Copyright JOHN BAER/NETFLIX


Mais la volonté d'Halle Berry de voguer dans des recoins obscures de son histoire et de ses personnages, sa générosité envers ses acteurs (elle permet à chacun d'entre eux de briller) ainsi que son désir de mettre en lumière ces femmes guerrières dans les sports de combat (l'avant-garde de l'évolution tardive d'un MMA de plus en plus fédérateur dans le monde), laisse pleinement transparaître les qualités encourageantes d'une potentielle cinéaste en devenir - et plutôt habile caméra au poing.

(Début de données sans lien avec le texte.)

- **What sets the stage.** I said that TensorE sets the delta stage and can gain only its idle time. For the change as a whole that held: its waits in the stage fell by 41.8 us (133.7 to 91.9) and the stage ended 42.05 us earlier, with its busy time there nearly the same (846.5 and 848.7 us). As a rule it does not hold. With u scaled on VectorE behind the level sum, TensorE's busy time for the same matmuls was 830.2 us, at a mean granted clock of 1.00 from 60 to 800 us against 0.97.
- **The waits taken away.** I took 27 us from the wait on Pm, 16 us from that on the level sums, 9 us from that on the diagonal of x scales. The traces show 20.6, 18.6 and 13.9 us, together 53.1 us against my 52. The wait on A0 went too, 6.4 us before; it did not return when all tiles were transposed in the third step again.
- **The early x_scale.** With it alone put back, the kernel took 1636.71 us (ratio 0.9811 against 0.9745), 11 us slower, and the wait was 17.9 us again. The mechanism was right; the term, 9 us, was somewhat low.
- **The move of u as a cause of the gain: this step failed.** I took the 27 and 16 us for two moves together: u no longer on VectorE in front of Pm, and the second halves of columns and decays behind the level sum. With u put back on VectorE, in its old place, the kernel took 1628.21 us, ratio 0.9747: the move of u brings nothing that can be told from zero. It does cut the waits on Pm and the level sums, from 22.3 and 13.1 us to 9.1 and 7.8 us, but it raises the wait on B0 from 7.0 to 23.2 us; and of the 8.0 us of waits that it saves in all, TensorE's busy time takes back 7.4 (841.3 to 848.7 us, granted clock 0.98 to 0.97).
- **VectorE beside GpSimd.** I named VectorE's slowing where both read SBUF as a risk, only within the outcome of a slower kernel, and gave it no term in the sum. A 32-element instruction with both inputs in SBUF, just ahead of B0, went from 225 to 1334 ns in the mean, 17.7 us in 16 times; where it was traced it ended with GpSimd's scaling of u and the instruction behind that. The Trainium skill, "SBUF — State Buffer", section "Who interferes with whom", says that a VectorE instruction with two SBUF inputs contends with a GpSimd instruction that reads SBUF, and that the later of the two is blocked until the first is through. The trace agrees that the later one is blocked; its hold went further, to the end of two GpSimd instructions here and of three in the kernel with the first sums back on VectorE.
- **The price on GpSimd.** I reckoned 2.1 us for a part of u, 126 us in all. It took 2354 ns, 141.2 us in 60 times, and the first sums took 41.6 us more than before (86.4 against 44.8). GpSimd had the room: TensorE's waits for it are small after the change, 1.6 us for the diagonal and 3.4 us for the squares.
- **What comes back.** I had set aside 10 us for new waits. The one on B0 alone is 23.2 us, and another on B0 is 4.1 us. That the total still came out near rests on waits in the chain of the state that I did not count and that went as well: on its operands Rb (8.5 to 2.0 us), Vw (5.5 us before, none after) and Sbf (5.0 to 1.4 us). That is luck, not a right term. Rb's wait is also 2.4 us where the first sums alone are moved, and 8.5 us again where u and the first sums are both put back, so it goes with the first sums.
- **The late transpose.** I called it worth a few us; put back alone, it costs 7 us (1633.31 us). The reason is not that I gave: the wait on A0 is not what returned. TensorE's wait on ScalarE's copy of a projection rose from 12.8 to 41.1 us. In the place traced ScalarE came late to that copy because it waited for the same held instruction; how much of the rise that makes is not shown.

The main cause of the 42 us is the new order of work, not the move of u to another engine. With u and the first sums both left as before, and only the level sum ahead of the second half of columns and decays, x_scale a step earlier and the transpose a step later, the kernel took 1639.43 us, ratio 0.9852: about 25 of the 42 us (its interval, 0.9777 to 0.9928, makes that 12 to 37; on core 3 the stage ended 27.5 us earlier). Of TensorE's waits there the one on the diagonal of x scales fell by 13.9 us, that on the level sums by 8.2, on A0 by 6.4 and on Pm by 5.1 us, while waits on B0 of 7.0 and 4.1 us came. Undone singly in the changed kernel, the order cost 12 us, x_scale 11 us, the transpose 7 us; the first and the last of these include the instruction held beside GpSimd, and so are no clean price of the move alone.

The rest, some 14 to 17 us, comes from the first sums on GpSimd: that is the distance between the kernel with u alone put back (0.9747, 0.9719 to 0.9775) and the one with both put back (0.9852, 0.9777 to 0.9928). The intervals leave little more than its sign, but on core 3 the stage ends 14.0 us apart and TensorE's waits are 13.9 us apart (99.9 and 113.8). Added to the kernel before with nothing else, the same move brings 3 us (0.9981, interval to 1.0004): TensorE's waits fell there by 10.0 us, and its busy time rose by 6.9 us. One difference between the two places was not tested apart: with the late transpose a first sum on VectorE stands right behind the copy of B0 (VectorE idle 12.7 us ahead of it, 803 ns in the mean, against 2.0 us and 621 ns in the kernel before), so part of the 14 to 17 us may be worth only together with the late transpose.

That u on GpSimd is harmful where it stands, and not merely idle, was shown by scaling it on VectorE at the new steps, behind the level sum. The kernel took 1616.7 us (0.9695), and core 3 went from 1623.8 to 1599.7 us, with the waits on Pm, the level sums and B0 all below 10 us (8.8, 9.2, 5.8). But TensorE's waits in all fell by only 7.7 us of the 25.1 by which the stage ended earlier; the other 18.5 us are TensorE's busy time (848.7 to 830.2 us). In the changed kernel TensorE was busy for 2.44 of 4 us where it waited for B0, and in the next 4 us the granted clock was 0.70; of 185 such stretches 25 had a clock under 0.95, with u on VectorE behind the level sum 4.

Ne pétant pas dans la soie de l'originalité (d'autant qu'il ne masque pas vouloir se conformer aux conventions établies du genre) mais frappé de jolies fulgurances (de la photographie clair-obscur et rugueuse de Frank DeMarco, aux partitions solaires de Stephen McKinley Henderson et Sheila Atim) et dominé par l'implication sans borne de sa réalisatrice, qui sue corps et âme pour mener à bien son combat; Meurtrie vaut son pesant de pop-corn et incarne même, à son meilleur, un beau portrait de femme qui refaçonne sa vie en ce combattant - littéralement - pour un avenir un tant soit peu plus éclairé dans l'obscurité.